Pulse of Prevention is an exploratory data analysis (EDA) project focused on understanding the factors contributing to heart disease. Using a dataset of 1,025 patients, this analysis identifies key risk factors, explores patient profiles, and provides insights for early interventions to improve patient outcomes.
- Identify key factors contributing to heart disease
- Develop profiles of high-risk patients
- Suggest actionable preventive measures
- Provide insights for healthcare providers to optimize patient care
Source: Heart Disease Dataset - Kaggle
Size: 1,025 entries, 14 features
Features include:
- Demographics: Age, Sex
- Clinical measurements: Blood pressure (trestbps), Cholesterol (chol), Max heart rate (thalach), ST depression (oldpeak)

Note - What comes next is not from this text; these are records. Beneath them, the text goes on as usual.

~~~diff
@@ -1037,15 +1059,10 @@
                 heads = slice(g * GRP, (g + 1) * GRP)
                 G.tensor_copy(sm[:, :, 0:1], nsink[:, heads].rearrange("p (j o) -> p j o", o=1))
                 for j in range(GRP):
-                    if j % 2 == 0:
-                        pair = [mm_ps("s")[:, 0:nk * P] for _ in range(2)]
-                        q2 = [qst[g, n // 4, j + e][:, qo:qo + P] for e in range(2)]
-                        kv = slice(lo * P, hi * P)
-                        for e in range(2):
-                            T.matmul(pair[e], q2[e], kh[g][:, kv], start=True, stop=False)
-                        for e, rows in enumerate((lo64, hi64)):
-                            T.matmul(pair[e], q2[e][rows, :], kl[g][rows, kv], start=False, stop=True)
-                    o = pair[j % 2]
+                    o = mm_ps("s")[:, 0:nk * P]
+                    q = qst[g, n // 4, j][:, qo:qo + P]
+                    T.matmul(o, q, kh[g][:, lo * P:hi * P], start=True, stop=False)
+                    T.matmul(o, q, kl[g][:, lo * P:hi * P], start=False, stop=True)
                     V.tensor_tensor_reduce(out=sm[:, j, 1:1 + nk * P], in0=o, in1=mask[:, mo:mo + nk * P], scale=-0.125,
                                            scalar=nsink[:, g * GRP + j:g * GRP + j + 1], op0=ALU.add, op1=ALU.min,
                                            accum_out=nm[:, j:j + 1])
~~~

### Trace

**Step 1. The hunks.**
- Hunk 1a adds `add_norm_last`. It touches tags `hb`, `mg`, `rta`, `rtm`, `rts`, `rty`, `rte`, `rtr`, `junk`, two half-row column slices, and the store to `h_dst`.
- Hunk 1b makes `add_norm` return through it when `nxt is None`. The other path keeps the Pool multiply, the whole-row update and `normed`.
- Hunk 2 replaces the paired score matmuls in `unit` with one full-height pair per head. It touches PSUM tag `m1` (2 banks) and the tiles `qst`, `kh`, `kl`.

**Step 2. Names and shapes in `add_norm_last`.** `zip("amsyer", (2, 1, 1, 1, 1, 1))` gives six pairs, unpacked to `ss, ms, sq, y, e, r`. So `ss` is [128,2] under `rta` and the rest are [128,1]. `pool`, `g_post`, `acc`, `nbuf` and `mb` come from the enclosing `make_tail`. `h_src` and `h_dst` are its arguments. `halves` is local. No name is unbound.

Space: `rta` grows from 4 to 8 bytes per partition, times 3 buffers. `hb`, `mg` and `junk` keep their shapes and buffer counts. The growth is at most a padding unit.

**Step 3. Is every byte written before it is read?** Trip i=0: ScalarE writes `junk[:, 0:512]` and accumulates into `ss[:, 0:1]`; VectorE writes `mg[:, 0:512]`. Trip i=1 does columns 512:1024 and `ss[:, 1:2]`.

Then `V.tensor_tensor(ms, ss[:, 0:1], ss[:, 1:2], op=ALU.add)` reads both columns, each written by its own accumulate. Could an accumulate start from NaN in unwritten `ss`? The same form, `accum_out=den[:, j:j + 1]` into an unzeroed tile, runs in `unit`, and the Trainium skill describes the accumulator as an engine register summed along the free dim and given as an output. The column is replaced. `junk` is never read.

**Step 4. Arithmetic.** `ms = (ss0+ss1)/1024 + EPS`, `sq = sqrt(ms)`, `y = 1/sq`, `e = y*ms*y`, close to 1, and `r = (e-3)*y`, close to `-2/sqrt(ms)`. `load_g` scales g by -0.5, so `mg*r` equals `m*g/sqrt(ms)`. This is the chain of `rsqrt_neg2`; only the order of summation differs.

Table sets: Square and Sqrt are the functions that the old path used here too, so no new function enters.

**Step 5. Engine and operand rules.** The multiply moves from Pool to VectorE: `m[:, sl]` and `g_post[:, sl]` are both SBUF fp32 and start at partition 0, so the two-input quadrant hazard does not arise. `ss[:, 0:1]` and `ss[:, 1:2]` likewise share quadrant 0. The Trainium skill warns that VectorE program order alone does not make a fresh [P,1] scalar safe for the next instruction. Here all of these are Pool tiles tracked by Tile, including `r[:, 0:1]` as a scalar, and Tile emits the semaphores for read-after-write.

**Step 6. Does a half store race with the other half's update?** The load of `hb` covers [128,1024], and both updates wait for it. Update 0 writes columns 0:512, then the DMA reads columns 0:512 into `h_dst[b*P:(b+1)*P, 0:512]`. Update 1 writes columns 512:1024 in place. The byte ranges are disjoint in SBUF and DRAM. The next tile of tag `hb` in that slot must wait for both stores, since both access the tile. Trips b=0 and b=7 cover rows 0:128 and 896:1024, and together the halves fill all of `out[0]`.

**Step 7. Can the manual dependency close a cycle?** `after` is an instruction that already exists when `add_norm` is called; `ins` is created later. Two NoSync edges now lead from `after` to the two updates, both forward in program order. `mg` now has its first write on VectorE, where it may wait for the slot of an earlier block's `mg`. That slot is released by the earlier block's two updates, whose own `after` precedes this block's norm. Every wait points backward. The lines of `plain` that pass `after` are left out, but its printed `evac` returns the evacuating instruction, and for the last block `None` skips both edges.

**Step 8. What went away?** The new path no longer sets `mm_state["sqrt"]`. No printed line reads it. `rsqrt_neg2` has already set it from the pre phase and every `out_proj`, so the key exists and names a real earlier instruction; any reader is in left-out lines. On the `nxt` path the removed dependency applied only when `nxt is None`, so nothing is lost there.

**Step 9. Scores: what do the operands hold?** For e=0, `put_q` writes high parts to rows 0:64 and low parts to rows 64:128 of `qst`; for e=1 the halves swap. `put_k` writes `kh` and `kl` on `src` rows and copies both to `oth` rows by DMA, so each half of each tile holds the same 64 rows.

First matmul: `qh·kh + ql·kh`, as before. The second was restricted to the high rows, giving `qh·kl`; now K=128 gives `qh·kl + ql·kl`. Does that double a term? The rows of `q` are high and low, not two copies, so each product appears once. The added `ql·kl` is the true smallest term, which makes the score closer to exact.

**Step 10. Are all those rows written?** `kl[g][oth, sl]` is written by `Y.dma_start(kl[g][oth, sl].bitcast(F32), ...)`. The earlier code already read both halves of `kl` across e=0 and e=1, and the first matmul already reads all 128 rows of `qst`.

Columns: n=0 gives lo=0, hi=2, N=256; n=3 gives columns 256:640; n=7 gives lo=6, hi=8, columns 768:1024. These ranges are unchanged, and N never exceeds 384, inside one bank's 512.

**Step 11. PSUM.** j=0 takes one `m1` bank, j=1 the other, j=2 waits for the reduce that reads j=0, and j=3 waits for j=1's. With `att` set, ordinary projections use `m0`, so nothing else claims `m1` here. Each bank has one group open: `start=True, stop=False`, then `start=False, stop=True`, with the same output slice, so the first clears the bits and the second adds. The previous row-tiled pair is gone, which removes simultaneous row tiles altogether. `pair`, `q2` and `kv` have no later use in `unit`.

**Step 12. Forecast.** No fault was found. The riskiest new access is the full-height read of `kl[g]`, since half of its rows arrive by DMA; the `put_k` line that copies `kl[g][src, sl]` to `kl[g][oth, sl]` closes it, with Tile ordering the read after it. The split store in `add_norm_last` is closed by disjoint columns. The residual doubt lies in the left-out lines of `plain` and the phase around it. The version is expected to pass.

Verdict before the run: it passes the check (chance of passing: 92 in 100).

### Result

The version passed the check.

- Medical history: Fasting blood sugar (fbs), Thalassemia (thal), Exercise-induced angina (exang)
- Diagnostic results: Chest pain type (cp), Resting ECG (restecg), Slope of ST segment (slope), Number of major vessels (ca)
- Outcome: Heart disease presence (target)
-
Demographics & Clinical Insights
- Average age: 54 years
- Male patients: 59%, Female patients: 41%
- Average blood pressure: 132 mmHg
- Average cholesterol: 246 mg/dL
- 15% of patients have high fasting blood sugar (>120 mg/dL)
-
Heart Disease Risk Factors
- Strongest predictors: Chest pain type (cp), Exercise-induced angina (exang), ST segment slope (slope), Max heart rate (thalach)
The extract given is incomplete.